Instalada em território cubano desde o início do século XX, a base dos EUA na Baía de Guantánamo opera como cidade americana autônoma e, ao lado, mantém centros de detenção. Entre crises de refugiados de 1991 a 1995 e prisões pós 2001, virou símbolo de custos extremos e direitos contestados.
Em 1492, Cuba foi reivindicada pela Espanha, mas, no fim do século XIX, a disputa pela independência abriu caminho para a presença militar norte-americana que resultaria na base dos EUA em Guantánamo, consolidada por um arrendamento sem data de expiração.

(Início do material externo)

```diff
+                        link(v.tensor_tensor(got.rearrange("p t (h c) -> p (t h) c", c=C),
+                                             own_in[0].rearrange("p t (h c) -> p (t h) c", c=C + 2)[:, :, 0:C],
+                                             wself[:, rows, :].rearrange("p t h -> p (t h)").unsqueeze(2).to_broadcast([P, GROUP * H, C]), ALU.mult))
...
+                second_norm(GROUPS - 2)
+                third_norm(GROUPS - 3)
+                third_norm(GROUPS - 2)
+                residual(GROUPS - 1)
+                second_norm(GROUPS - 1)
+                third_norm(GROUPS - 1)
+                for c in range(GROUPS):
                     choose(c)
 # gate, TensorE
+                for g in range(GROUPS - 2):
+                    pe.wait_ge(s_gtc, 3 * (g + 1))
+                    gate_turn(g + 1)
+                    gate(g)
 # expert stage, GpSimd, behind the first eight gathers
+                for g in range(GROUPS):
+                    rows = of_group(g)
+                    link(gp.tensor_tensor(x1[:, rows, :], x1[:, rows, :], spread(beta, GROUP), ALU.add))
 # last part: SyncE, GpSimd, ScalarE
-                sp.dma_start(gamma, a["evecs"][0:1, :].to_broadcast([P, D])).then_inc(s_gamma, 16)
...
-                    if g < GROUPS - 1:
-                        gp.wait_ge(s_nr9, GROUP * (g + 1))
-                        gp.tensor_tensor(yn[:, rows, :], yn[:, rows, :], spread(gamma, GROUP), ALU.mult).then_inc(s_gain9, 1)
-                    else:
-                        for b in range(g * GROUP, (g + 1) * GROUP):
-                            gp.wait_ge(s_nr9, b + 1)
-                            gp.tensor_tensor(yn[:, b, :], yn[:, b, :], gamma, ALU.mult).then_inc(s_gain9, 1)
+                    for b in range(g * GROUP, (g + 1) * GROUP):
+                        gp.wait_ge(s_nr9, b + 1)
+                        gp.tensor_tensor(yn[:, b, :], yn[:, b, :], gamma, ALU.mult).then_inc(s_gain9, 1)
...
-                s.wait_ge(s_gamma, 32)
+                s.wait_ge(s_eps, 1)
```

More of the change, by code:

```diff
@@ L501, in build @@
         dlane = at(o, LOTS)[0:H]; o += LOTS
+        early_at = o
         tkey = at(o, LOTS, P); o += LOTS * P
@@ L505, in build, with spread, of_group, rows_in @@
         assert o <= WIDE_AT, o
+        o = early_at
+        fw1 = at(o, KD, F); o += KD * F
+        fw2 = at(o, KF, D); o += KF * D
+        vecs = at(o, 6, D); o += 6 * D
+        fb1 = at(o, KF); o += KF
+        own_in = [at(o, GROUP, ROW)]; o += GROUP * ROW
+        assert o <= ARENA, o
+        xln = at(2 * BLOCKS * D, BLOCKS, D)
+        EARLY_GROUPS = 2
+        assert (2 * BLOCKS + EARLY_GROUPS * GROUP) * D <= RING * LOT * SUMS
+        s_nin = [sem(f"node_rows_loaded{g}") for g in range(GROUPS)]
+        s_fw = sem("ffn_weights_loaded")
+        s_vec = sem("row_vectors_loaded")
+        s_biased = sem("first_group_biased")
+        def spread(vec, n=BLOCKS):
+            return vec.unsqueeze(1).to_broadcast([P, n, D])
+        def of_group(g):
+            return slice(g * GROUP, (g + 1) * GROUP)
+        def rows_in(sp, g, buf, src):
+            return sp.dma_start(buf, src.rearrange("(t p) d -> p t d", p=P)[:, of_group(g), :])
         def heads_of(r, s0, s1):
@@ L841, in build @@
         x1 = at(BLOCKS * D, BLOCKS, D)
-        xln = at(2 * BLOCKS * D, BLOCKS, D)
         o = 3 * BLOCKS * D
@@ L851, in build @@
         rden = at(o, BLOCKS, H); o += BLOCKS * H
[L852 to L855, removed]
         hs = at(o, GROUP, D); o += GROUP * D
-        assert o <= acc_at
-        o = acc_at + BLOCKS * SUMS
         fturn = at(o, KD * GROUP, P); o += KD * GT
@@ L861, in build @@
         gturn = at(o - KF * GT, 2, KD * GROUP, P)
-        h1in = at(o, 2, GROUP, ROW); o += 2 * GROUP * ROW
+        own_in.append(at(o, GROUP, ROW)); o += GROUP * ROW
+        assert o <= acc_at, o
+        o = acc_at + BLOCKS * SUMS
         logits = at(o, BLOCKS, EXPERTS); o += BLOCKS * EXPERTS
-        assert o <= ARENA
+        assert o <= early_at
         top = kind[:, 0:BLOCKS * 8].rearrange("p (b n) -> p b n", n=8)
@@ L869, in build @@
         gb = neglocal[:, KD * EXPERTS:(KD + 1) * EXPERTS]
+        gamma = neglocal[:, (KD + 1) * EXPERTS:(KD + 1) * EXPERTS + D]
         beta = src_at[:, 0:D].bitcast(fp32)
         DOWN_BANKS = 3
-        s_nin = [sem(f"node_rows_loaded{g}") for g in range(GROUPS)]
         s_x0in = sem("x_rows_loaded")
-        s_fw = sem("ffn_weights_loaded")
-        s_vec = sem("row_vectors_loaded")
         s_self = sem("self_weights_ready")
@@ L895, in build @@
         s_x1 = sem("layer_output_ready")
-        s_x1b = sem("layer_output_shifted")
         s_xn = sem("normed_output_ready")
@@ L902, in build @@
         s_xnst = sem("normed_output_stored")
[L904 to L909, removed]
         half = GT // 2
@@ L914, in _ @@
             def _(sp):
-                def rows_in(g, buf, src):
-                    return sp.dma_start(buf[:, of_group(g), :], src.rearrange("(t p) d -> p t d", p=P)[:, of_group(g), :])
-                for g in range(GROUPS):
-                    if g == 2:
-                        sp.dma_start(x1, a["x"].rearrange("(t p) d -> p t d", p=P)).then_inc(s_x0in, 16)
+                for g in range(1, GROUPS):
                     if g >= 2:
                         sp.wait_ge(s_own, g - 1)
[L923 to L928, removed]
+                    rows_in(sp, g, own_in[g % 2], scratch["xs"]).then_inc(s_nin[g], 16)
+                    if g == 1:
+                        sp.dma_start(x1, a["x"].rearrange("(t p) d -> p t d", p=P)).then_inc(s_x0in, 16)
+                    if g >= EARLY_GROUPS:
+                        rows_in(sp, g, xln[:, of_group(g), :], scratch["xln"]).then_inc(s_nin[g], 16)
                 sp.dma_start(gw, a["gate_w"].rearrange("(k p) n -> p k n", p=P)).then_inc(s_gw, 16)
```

A partir de 1959, com a Revolução Cubana, a legalidade política do enclave passou a ser contestada por Havana.
Entre 1991 e 1995, a base dos EUA virou plataforma de triagem e confinamento de refugiados haitianos e cubanos; depois de 2001, foi reposicionada como eixo da Guerra ao Terror, com campos como X-Ray e Delta. Em 2015, números oficiais citados no material-base permitem estimar custo anual muito superior ao de prisões federais; em 2022, fotos iniciais do cárcere vieram a público por pedido via FOIA.
O que torna a base dos EUA em Guantánamo diferente das demais

Os Estados Unidos mantêm presença militar em dezenas de países, mas Guantánamo foge ao padrão por um motivo estrutural: trata-se de uma base dos EUA em território de um país com o qual Washington mantém conflito político e que considera a presença norte-americana ilegal.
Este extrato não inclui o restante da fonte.